If you’re starting to notice your neighbors are getting younger and millennials are crowding your grocery store lines, chances are your humble city is nearing a boom. No one can argue with the things that attract millennials: trendy boutiques, bars, restaurants, walkability, convenient public transit, and cheaper rent. A youthful, vibrant community continues to attract new businesses as the population grows. As Forbes Real Estate Council explains, “…Others say to follow the millennials as they have their eye on the pulse of what is hot and could be a huge factor in predicting new markets to invest in.”

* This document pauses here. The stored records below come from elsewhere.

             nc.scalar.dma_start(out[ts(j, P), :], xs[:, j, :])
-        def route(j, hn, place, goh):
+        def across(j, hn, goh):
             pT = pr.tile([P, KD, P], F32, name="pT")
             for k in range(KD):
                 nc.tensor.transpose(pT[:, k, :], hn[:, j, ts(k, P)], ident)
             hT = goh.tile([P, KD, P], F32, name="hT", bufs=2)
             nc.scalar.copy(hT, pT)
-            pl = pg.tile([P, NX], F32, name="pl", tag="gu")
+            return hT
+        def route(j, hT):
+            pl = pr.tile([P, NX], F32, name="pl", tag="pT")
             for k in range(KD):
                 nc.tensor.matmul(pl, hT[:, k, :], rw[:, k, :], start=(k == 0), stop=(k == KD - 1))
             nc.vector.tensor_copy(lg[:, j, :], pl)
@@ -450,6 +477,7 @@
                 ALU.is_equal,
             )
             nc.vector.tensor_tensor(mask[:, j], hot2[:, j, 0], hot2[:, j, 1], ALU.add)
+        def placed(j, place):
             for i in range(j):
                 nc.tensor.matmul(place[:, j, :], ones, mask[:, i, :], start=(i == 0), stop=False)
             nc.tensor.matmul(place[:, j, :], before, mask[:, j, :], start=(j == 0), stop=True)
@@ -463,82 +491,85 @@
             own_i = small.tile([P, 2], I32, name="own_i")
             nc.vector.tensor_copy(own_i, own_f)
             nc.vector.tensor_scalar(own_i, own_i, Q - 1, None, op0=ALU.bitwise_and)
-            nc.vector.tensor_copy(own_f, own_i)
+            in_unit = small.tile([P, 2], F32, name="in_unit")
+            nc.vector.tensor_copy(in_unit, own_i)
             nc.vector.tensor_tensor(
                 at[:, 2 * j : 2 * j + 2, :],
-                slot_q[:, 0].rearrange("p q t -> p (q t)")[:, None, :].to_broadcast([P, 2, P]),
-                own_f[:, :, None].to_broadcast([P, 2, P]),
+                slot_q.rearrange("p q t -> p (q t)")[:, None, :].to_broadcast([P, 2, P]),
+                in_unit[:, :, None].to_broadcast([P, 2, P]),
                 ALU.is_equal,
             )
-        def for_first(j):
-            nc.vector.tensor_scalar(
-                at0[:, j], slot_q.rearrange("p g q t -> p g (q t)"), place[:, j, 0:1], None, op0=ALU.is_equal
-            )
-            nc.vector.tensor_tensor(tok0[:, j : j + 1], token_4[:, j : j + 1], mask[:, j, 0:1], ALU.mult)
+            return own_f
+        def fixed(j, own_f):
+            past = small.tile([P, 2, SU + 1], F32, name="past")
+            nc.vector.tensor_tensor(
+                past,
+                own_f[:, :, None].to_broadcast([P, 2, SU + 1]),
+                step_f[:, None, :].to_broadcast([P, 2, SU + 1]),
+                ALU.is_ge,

As more businesses emerge in your area, city governance will take notice and dedicate more time and resources to your neighborhood while real estate developers will start buying property right before the values increase. If you’re already a homeowner, you’re ahead of the game. Your home and property value may increase rapidly, giving you many options on how to maximize your finances, such as renting out your space, selling your home for a profit, or just continue to increase the value of your assets. If you’re considering homeownership in one of these areas, now would be the time.

The incoming of new businesses doesn’t have to be nerve-racking for current residents—instead, get involved and benefit from these changes while ensuring your neighbors (both old and new) do as well. When a neighborhood is on the verge of booming, it’s the perfect time to get your foot in the door and purchase property. These areas may not be affordable for long, so what are you waiting for?